Severn Trent Water has been fined £800,000 for dumping 3.8m litres of raw sewage into a Shropshire stream.

The company pleaded guilty at Telford Magistrates' Court to breaching the Environmental Permitting (England and Wales) Regulations 2010 by causing sewage to discharge into the Row Brook from the Acton Burnell Treatment Works between November 2014 and May 2016, failing to provide a labelled sampling point, and failing to operate and maintain a grass plot treatment facility.

A member of the public who was out dog walking on 10 May 2016 reported a strong smell and a ditch full of raw sewage. As a result, an Environment Agency officer inspected the site and found the brook was polluted for 250 metres downstream of the works. The incident was caused by a fat blockage at the works inlet.

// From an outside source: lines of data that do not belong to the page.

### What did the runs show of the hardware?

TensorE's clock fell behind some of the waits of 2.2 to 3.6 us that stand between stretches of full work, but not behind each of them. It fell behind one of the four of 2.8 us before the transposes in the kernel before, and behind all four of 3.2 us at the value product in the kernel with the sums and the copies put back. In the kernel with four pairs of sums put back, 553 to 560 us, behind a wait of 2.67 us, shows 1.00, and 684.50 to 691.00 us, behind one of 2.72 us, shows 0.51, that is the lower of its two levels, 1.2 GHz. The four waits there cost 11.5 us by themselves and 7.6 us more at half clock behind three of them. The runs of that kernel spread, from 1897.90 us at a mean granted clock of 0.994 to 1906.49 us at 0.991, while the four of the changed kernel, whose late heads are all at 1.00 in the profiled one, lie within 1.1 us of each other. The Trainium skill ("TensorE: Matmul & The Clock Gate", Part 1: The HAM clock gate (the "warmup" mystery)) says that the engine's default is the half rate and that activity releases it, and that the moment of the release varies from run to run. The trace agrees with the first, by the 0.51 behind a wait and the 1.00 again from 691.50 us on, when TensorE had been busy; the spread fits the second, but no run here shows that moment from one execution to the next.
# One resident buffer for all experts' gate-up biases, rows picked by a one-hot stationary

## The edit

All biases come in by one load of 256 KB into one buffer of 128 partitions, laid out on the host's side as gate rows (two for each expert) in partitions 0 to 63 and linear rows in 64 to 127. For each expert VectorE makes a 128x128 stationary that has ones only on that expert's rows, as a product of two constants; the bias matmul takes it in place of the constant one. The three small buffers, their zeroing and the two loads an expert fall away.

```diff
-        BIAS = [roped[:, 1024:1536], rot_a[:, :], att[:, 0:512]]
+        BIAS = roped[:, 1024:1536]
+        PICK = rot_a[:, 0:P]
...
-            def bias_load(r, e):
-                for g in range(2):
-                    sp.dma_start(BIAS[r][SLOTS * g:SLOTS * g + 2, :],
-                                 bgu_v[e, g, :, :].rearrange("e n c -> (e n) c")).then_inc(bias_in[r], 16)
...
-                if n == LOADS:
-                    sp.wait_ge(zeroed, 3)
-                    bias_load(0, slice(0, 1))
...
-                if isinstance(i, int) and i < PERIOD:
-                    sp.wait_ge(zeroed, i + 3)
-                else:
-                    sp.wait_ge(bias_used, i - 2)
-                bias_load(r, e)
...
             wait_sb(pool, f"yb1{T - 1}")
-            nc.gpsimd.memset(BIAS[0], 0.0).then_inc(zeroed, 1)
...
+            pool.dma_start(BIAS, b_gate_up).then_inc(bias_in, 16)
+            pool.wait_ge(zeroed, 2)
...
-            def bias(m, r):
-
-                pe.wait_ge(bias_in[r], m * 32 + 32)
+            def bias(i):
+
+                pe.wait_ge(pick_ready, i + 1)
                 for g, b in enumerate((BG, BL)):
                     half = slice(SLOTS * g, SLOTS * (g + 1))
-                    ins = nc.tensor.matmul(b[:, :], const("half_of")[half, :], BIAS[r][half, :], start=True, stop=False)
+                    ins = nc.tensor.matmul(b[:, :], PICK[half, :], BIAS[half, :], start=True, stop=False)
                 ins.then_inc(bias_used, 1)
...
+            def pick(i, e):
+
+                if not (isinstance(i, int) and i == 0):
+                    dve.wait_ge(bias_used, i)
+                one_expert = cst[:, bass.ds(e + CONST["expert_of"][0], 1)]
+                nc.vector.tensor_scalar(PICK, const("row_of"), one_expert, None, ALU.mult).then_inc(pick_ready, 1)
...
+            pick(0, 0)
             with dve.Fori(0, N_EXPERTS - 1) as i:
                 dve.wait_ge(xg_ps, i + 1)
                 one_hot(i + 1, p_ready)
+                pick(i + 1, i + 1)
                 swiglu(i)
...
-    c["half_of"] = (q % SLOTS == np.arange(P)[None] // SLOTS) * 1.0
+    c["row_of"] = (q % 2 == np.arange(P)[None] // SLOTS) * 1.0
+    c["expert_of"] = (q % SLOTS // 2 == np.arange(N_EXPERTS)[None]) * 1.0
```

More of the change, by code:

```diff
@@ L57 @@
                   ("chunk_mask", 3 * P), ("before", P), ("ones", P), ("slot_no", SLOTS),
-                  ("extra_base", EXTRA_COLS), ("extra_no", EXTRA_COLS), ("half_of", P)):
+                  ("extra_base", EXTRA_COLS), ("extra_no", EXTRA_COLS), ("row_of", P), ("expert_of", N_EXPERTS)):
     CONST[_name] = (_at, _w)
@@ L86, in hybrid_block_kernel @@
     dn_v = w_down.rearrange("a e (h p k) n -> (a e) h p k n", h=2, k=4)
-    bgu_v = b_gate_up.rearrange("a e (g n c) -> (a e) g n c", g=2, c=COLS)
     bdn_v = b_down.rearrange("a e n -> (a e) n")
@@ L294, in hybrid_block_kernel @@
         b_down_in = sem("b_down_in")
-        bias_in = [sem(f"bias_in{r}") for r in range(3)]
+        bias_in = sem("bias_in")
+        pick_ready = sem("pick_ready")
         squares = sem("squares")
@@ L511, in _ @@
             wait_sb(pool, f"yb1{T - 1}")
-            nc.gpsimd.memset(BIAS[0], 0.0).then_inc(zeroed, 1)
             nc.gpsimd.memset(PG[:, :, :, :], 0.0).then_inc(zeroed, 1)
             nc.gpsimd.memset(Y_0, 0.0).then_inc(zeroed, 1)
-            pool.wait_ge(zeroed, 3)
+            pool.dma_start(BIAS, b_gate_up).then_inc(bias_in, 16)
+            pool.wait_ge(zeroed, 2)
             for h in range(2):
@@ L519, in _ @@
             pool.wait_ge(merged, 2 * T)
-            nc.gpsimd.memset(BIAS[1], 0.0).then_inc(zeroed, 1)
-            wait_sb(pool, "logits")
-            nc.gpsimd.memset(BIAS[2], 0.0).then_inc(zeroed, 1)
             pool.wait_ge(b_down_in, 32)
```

On returning three days later, the officer found the discharge had continued. They were told by a Severn Trent member of staff that it was due to the expansion of a nearby college, and that the works were due to be upgraded to improve capacity. Effluent normally discharges into storm tanks during poor weather conditions, but in this case was incorrectly discharging via the works storm tanks during normal weather. Sewage was being discharged into the brook without being properly treated.

In an attempt to stop the pollution, Severn Trent set up a system of pumping its storm tanks to sludge holding tanks, which would then be emptied and taken off-site by road tanker. The Agency said this showed it was possible to run the site in accordance with its permit, despite a capacity squeeze.

An Agency survey the next day concluded that the sewage had had a significant impact on macroinvertebrate ecology. Further inspection revealed the discharges had been happening regularly for 17 months.